Exercise requirements: Within the entries below, find every line that has the string "issues", then copy it.

Materials provided:

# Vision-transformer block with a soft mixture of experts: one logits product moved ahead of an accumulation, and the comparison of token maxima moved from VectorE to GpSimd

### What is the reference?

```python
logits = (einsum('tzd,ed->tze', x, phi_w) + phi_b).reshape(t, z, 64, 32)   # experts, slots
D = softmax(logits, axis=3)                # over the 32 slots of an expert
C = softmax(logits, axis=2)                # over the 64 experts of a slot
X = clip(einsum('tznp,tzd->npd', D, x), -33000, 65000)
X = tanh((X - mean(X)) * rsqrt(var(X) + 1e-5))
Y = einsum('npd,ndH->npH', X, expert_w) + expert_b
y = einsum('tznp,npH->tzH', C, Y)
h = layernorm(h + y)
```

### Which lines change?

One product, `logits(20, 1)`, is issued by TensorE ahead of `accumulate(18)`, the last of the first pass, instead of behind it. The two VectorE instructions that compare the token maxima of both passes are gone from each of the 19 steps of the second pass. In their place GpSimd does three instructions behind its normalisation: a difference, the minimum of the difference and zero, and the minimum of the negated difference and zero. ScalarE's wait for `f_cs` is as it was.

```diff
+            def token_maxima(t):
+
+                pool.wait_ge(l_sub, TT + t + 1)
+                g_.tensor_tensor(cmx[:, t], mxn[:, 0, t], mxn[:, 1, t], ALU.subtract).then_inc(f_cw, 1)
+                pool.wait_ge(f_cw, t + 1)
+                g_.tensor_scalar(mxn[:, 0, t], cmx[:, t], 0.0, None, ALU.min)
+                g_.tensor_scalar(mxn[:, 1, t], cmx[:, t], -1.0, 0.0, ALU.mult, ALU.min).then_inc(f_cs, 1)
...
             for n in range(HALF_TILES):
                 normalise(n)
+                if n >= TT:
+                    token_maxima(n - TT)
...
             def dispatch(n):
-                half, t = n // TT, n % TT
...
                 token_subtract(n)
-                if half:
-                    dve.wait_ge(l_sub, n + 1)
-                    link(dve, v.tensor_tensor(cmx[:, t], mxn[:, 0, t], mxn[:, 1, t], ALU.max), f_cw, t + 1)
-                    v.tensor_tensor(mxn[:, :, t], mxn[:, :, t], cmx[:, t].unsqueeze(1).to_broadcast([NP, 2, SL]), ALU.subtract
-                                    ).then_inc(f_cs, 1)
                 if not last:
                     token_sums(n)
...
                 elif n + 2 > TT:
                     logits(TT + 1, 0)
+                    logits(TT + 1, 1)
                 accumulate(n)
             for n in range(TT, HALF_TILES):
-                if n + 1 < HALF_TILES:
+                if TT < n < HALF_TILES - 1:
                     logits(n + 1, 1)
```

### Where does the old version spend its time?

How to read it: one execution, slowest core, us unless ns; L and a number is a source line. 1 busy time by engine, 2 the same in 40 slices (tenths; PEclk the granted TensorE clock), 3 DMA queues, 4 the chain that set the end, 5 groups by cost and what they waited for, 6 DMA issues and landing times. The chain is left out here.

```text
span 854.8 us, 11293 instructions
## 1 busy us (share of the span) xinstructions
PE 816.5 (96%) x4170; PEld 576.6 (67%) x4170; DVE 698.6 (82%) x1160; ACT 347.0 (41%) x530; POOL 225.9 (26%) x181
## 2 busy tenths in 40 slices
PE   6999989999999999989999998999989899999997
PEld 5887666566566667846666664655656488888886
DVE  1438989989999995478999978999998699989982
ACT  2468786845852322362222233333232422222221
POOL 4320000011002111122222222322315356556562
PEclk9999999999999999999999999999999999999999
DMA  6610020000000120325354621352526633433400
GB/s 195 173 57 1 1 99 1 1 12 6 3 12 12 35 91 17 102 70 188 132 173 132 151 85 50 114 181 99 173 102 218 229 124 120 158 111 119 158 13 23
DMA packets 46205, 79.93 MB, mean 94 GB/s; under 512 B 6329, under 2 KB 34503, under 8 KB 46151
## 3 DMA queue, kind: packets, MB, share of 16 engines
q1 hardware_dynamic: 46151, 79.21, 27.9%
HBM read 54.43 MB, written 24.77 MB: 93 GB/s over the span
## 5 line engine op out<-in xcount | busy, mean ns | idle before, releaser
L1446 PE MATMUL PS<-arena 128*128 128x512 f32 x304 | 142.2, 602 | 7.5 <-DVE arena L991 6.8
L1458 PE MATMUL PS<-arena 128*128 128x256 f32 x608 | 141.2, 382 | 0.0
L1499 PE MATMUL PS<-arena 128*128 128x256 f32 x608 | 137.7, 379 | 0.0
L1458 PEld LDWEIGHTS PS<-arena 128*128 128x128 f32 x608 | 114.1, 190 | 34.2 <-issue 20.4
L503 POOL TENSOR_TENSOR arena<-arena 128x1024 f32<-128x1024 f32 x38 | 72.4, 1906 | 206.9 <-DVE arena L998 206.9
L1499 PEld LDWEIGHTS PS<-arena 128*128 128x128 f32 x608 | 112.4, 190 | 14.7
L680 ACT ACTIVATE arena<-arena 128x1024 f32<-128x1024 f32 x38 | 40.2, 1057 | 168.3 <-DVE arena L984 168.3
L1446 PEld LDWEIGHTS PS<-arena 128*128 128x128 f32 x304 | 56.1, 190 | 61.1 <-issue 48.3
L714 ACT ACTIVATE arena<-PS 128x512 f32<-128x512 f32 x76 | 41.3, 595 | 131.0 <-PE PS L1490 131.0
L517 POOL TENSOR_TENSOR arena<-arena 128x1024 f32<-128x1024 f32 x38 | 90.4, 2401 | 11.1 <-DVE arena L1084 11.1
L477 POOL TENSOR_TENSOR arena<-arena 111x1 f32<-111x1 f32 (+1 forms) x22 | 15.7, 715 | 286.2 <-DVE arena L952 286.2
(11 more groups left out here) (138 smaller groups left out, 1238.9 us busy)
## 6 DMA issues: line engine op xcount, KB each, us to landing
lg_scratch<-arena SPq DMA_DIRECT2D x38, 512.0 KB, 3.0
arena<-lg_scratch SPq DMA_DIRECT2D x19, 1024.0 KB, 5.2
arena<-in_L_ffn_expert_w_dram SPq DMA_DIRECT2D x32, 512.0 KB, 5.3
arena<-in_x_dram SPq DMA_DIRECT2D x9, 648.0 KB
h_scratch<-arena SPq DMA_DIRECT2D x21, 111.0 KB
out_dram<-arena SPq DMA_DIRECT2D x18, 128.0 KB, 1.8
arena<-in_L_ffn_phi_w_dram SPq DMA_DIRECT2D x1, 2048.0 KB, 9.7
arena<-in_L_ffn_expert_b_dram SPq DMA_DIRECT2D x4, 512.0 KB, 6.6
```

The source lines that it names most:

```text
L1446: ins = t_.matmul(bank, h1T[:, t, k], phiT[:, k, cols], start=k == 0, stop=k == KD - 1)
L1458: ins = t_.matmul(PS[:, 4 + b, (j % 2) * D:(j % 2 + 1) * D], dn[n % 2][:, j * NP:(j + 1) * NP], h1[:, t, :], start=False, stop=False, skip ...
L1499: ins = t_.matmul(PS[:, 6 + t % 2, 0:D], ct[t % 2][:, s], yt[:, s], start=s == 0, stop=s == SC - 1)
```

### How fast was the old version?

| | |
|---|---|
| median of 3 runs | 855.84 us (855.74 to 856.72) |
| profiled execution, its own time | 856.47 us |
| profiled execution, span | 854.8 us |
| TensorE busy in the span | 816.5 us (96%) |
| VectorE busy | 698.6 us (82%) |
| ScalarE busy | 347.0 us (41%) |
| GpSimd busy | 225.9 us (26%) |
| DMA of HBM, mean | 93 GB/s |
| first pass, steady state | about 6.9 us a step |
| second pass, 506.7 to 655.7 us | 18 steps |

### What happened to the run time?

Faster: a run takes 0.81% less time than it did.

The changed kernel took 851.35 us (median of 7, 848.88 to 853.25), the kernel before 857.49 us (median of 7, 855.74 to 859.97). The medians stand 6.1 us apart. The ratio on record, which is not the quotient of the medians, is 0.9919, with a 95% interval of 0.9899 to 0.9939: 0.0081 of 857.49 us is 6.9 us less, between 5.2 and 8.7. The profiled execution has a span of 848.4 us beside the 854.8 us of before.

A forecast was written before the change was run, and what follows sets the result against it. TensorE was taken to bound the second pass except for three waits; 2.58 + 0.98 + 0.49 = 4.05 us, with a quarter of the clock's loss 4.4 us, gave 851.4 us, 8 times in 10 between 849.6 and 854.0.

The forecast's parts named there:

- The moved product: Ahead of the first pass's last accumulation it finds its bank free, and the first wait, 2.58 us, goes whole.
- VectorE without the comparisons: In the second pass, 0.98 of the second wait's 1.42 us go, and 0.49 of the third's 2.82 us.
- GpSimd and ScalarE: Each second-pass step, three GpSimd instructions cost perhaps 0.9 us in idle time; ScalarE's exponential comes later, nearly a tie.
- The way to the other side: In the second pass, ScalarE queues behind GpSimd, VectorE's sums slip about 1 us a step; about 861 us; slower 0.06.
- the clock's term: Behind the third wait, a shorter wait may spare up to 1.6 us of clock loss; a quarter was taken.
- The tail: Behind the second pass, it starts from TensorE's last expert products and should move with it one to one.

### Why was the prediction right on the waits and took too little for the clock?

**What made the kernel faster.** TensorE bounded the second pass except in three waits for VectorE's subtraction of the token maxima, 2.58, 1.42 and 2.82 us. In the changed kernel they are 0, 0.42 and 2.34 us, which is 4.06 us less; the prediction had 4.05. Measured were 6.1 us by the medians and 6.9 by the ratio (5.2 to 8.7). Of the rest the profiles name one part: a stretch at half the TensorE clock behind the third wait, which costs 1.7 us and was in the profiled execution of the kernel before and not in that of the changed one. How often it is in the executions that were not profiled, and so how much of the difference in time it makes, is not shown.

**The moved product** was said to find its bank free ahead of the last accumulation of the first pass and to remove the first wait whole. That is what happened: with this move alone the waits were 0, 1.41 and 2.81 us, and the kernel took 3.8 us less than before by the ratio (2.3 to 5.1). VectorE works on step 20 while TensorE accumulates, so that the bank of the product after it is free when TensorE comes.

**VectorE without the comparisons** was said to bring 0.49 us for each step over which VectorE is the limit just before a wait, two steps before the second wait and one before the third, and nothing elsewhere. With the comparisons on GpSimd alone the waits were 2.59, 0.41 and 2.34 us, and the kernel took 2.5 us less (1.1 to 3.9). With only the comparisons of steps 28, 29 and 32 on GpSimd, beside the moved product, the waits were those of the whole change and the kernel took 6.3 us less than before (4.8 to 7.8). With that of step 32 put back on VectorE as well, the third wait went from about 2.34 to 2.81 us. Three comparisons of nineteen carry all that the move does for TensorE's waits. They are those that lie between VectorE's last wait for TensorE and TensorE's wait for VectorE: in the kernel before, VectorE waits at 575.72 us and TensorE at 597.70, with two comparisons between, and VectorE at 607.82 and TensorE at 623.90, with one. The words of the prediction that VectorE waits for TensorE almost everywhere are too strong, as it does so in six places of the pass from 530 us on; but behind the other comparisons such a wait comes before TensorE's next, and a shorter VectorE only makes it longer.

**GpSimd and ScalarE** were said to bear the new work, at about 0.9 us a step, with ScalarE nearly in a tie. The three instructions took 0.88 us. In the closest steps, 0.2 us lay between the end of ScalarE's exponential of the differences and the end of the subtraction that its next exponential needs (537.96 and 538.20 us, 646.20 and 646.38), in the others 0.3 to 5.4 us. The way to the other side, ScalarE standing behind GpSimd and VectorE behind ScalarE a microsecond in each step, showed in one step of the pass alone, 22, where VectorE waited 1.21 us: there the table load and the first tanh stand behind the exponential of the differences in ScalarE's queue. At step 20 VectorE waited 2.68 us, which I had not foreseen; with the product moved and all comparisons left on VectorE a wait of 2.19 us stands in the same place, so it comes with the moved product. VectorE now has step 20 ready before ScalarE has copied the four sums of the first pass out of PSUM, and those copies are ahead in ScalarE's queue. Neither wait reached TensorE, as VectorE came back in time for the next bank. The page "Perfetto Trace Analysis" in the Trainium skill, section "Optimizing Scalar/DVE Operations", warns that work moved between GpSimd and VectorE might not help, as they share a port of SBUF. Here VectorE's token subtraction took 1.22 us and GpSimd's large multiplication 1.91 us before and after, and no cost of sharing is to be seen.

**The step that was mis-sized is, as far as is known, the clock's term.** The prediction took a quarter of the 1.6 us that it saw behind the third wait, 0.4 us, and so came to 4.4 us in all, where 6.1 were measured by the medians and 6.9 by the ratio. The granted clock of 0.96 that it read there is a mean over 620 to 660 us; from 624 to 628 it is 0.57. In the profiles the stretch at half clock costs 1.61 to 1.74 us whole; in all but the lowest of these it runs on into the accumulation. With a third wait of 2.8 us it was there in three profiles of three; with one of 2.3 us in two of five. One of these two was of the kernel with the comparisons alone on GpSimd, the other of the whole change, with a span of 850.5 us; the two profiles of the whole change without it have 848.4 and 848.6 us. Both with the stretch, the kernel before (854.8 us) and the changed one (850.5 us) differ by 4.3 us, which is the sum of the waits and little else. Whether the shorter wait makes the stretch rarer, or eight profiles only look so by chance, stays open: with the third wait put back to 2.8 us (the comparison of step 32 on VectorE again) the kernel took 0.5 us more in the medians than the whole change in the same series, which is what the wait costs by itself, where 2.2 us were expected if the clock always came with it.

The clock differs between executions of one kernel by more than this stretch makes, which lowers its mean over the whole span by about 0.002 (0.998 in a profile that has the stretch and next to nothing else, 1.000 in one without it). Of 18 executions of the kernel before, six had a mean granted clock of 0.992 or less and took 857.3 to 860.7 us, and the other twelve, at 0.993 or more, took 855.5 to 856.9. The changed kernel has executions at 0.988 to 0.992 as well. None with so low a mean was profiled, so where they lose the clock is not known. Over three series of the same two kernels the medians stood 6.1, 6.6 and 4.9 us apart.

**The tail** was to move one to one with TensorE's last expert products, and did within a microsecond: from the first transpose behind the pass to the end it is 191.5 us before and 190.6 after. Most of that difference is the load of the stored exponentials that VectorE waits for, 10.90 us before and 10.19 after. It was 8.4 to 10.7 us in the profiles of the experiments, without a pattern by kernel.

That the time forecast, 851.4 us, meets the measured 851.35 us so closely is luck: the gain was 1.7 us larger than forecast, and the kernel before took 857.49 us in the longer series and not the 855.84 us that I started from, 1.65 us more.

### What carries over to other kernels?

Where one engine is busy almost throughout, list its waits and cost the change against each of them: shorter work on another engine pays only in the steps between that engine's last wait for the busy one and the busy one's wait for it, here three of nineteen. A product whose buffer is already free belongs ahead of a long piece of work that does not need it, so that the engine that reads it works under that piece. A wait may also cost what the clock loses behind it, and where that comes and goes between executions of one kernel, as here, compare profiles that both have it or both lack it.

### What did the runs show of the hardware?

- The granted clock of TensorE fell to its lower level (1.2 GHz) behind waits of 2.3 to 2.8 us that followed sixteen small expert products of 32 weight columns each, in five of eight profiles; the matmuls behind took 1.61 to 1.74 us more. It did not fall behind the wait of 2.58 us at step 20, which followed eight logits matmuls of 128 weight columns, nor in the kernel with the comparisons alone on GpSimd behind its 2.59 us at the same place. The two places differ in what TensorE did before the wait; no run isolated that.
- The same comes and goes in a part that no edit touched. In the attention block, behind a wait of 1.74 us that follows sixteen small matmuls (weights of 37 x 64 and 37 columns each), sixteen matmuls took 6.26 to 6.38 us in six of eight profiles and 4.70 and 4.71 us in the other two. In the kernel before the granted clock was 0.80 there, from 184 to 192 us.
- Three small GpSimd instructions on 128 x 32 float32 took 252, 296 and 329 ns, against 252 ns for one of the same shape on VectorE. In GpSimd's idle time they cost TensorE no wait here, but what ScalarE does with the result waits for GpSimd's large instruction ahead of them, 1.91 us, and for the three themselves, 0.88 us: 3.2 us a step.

Response area:
How to read it: one execution, slowest core, us unless ns; L and a number is a source line. 1 busy time by engine, 2 the same in 40 slices (tenths; PEclk the granted TensorE clock), 3 DMA queues, 4 the chain that set the end, 5 groups by cost and what they waited for, 6 DMA issues and landing times. The chain is left out here.
## 6 DMA issues: line engine op xcount, KB each, us to landing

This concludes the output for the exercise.